7月に入ったばかりだというのに、季節はいつの間にか真夏のようになってしまいました。
話は、世間では桜の開花時期の話題をはじめ、春を感じさせるニュースが多かった時期にさかのぼります。今となっては思い出せない心地よい春の陽気と同時に、この季節は花粉症で大変だっていう話題も多くなっています。

そういう私は、今年が花粉症デビュー。
鼻水はあまりないのですが、目が乾く感じに加えて、かゆくて仕方ありません。

花粉症による生産効率の低下で、何億円もの経済損失があるという試算も出ていましたが、たしかに、パソコンに向かい目を擦りながらのキーボード操作は、全くはかどりません。一旦目を擦って息を止め、その間に猛スピードで入力する、の繰り返しをしています。
さすがにこれでは仕事にならないと思い、人生初と言ってもいい、眼科に行ったときのことです。

違和感を感じさせる仕組み

近くには選べるほどたくさんの眼科があるわけではありませんが、そのいくつかの病院のホームページを見たり、SNSでの発信を確認するなどして、眼科を決めました。

都会のカフェのようにまずはカウンターでの注文からなのか、先に席につき店員さんに注文するのか、テーブルの上にあるタブレットからなのか食券なのかなど、仕組みのよくわからないところに入るのはいくつになってもドキドキします。

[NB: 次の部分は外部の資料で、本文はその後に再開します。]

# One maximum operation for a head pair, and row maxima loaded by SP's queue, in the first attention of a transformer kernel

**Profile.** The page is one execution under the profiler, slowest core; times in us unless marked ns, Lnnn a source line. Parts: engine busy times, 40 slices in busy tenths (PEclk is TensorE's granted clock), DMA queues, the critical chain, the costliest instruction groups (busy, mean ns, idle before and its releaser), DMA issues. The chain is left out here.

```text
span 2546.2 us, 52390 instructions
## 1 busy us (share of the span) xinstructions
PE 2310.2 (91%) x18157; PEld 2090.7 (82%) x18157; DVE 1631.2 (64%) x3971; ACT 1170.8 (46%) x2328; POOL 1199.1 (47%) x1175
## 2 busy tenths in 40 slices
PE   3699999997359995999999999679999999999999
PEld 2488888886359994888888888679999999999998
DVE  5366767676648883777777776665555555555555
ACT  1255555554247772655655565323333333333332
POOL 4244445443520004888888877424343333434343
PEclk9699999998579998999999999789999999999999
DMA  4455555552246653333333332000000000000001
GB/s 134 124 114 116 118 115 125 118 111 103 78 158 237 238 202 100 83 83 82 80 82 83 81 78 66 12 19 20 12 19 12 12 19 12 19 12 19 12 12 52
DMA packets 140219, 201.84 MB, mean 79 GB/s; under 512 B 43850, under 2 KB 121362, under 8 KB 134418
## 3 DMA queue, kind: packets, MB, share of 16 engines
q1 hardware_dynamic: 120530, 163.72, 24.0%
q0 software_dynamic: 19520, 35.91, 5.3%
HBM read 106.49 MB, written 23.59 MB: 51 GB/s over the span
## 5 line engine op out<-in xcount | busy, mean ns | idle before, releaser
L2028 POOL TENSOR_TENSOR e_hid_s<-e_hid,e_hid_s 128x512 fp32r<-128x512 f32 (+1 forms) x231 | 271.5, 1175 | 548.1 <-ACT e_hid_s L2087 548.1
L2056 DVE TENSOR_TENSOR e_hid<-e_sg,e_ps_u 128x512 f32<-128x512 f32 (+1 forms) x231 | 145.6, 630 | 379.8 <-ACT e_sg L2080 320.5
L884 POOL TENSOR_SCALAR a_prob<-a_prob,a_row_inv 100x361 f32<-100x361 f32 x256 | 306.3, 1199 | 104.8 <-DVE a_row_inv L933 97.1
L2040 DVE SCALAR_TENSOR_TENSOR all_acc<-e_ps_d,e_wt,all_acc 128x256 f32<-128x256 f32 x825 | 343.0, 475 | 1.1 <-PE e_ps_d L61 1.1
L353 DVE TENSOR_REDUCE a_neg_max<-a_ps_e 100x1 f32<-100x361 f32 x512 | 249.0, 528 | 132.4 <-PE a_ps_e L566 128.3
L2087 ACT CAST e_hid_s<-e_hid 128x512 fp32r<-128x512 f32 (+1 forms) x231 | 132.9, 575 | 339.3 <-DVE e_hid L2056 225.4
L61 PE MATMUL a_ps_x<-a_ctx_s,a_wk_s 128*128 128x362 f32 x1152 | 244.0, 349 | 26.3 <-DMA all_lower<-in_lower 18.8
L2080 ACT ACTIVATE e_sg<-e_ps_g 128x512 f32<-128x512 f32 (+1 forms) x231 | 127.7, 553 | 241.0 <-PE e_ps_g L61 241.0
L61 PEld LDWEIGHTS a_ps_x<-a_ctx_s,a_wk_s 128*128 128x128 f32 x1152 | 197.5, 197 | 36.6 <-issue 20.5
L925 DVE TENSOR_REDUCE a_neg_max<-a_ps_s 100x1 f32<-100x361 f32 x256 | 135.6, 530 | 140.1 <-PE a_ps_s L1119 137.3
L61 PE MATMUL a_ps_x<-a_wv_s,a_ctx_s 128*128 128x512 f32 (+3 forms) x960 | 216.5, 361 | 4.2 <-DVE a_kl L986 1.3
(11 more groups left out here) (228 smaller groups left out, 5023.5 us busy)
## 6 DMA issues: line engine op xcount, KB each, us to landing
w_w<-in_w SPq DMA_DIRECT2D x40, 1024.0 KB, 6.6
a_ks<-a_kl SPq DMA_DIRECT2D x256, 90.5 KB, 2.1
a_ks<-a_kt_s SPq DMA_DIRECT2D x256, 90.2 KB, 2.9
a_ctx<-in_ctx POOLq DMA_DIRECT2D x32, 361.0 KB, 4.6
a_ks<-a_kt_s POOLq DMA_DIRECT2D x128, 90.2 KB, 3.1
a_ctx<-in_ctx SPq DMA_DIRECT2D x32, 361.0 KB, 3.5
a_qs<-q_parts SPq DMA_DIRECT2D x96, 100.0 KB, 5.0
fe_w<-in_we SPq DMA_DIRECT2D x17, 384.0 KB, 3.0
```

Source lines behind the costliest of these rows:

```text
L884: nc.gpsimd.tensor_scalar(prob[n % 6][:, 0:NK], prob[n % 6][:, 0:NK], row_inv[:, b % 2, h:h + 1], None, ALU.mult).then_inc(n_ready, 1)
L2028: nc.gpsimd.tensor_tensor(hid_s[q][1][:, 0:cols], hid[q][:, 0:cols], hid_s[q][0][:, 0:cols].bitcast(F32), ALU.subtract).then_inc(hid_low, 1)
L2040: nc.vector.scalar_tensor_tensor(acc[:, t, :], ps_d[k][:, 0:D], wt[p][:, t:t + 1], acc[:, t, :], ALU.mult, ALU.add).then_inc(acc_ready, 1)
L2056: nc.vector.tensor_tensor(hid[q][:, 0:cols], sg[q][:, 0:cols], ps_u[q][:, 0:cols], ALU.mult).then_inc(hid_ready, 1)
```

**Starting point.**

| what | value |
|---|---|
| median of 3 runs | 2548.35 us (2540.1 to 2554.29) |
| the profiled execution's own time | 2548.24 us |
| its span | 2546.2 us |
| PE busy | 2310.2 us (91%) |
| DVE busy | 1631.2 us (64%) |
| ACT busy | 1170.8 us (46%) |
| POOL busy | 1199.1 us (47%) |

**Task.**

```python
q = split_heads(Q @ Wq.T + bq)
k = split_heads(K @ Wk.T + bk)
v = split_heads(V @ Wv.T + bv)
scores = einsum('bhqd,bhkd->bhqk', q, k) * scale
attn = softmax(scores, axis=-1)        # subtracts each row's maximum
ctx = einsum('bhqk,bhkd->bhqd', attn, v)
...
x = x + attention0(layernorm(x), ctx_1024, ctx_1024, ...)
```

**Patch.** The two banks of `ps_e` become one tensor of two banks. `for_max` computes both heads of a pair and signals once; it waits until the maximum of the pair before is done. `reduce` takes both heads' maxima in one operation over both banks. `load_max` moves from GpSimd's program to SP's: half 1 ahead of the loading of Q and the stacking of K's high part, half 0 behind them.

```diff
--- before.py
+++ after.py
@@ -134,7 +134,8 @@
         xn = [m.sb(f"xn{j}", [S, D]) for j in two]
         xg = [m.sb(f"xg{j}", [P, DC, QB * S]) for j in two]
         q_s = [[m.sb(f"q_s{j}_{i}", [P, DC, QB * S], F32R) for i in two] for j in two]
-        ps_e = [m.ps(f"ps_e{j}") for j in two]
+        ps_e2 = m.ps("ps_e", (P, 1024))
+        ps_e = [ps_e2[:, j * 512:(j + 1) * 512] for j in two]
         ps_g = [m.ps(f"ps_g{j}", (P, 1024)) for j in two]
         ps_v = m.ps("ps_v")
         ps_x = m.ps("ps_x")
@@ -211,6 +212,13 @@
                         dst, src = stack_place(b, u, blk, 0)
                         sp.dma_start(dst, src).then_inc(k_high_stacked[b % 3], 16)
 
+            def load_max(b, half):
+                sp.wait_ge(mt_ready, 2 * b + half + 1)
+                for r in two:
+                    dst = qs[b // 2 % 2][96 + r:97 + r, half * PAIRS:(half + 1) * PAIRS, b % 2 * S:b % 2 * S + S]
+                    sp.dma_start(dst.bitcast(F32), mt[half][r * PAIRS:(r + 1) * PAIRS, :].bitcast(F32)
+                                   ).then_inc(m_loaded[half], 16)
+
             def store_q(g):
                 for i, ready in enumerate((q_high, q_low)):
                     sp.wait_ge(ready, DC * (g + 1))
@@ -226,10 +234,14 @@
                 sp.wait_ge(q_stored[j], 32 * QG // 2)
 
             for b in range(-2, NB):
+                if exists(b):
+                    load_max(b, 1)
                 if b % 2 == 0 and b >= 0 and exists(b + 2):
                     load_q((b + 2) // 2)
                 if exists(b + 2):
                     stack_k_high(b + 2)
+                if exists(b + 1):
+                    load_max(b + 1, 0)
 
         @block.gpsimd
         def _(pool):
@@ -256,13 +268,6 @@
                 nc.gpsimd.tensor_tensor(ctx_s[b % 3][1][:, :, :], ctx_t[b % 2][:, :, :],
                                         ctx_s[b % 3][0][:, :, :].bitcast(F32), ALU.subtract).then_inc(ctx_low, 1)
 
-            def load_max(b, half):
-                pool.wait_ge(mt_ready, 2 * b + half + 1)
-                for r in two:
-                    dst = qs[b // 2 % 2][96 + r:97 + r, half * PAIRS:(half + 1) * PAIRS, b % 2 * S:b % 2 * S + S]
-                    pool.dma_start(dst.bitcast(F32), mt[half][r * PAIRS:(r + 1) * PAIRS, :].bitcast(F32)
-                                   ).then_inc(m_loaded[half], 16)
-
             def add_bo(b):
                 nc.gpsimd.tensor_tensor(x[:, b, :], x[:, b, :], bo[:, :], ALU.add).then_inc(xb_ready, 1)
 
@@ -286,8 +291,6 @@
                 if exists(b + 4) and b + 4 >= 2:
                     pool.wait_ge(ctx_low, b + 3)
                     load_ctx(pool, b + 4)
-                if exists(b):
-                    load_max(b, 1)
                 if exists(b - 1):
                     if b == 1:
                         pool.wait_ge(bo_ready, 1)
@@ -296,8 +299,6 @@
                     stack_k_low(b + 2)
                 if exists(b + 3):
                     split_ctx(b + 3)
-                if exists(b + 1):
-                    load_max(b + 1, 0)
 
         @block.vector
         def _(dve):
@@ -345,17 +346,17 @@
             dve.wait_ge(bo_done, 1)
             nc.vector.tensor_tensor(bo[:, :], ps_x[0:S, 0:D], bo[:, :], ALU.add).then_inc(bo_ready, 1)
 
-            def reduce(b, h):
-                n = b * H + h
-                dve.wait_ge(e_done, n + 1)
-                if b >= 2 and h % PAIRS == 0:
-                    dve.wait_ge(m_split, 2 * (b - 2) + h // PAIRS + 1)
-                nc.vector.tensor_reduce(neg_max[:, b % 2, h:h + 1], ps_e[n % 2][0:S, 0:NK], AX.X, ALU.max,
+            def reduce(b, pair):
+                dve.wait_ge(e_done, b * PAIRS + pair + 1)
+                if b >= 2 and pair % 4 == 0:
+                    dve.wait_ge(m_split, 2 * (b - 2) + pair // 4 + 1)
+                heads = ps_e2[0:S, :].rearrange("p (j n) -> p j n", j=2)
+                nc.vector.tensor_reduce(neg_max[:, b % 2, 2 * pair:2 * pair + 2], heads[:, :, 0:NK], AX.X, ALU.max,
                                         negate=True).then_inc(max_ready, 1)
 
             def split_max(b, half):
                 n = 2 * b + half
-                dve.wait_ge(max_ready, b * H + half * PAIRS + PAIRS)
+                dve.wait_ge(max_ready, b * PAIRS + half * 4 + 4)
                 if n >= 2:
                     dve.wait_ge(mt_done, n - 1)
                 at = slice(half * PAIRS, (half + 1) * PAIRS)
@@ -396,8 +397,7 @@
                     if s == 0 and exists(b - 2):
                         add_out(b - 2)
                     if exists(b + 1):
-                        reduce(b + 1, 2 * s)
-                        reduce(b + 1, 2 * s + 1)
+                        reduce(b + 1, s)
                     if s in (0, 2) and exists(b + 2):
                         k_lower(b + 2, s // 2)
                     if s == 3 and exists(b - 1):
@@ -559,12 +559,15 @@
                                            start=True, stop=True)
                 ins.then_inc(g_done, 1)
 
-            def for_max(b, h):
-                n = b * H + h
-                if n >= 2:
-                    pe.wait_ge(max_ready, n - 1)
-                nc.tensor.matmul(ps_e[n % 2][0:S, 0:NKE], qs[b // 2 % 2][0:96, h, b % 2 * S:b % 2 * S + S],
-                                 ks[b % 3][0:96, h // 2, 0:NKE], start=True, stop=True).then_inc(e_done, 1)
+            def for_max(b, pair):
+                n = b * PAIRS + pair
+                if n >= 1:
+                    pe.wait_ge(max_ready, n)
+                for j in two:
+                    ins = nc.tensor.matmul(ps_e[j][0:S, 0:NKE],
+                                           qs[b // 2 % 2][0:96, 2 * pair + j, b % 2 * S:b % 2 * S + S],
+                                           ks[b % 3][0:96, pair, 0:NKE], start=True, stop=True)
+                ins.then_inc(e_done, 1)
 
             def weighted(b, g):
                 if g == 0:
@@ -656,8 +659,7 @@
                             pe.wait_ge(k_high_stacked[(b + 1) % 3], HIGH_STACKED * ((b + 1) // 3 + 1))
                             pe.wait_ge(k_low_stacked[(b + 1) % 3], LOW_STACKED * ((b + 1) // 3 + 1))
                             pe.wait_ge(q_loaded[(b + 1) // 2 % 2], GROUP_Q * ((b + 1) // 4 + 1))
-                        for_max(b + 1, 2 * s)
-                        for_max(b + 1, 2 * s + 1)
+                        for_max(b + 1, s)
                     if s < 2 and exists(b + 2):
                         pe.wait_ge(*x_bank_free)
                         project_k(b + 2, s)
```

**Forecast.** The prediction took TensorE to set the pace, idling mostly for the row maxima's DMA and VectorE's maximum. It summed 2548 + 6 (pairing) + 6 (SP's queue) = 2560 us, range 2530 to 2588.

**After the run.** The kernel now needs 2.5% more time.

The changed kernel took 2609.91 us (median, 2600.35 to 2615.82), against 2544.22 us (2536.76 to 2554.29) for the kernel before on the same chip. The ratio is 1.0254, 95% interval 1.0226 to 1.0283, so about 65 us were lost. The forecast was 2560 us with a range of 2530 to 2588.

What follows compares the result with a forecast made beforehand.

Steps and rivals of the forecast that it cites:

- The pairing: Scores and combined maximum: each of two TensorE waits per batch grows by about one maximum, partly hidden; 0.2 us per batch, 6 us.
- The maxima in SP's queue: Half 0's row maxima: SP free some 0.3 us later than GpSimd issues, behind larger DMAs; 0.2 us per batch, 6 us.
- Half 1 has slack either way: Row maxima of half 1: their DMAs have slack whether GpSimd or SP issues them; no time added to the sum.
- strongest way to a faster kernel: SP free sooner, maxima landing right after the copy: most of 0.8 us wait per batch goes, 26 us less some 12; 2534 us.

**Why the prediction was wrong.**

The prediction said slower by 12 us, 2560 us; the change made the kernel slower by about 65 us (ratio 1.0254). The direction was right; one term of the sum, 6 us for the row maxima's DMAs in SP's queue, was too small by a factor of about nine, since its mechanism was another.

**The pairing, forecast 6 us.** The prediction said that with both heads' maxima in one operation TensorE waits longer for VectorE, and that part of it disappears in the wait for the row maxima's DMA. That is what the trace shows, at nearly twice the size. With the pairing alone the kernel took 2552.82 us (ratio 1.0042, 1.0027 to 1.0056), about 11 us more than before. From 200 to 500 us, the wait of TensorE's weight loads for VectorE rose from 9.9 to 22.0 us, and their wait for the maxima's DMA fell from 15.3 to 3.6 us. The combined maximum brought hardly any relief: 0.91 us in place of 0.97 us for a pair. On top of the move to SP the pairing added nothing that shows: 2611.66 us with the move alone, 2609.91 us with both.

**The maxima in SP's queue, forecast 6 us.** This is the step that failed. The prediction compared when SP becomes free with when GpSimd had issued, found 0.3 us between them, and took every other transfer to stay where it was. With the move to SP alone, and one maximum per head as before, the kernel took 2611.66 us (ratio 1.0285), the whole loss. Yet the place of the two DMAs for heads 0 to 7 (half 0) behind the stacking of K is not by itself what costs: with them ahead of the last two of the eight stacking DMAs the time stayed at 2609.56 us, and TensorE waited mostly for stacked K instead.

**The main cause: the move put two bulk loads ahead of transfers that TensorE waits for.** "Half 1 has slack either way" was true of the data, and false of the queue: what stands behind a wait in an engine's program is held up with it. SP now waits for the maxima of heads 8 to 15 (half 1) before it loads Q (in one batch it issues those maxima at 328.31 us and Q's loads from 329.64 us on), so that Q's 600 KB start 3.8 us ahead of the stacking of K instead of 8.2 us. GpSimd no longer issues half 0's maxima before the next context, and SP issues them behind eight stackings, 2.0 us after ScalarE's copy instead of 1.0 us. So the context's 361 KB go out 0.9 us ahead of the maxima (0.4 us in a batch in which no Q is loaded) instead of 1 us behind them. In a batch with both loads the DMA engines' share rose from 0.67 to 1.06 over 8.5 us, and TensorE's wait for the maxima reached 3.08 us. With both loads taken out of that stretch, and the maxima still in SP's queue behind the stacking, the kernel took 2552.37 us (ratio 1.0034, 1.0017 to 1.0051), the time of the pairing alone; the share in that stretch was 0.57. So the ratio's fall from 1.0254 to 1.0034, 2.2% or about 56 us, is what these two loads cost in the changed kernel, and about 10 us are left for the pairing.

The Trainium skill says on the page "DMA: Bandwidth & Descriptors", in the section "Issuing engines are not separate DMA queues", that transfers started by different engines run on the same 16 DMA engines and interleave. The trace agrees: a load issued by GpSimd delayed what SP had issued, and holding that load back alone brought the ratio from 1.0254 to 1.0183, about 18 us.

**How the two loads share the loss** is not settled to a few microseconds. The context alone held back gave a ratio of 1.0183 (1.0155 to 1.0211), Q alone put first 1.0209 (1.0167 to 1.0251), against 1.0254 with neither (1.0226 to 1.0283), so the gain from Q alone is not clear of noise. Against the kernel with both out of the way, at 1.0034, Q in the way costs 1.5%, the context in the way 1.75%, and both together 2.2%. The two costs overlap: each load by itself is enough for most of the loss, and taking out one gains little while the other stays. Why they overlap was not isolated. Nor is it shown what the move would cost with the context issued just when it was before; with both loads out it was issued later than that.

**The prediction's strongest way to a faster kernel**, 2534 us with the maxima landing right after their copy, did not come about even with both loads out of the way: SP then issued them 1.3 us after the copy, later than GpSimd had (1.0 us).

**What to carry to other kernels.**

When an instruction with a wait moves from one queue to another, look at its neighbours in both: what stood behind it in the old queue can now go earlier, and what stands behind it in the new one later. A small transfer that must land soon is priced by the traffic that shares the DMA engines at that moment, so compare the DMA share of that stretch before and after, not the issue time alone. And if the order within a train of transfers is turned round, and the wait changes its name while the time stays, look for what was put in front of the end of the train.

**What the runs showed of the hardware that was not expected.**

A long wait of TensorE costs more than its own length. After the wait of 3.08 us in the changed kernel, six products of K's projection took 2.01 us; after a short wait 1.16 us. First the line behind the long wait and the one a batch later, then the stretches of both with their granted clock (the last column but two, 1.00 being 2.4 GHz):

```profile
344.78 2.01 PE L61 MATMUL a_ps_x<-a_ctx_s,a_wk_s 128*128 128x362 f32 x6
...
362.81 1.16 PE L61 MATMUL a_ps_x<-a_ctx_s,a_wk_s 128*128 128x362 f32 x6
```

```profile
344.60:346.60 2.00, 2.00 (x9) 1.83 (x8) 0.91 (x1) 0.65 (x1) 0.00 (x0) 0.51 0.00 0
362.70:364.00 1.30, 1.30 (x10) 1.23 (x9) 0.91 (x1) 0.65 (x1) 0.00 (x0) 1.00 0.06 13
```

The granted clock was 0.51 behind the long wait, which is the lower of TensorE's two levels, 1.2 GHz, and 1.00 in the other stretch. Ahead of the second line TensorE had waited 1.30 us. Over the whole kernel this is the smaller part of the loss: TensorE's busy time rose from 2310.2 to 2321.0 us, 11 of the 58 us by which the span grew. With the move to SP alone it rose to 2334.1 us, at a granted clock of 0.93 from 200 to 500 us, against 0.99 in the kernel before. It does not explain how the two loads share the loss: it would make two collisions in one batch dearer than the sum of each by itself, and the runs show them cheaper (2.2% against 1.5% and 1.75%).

病院では、3密を防ぐためか、コロナ以降スマホから予約するところが増えてはきましたが、通常、玄関入ってすぐ受付があり、「診察お願いします」と言えば、だいたい間違いがありません。
ところがこの病院、入ってすぐ待合室。受付がありません。座って待っていようかと思いましたが受付をしなければ呼んでももらえないと思い、恐る恐る奥の方を見ると受付がふたつあります。
どちらに声を掛ければいいのかわかりませんでしたが、意を決して、左側の受付に向かいました。
決め手は勘です。
後でわかったのですが、どうやら左は通常の診察、右側がコンタクトレンズ専用の受付のようでした。

業務が行われる環境と業務の品質

受付の話はまだこれからです。
勇気を振り絞って、院歴の長そうな受付の女性に声を掛けました。
「初めてなんですけど、診察お願いします・・・」
とマイナンバーカードを差し出しながらお願いすると、返ってきたのは、
「まずはこれを読んでください。それでも良ければこの紙に名前をお願いします。」
一語一句あっている自信はありませんが、この文字のようにとても丁寧な対応には感じられません。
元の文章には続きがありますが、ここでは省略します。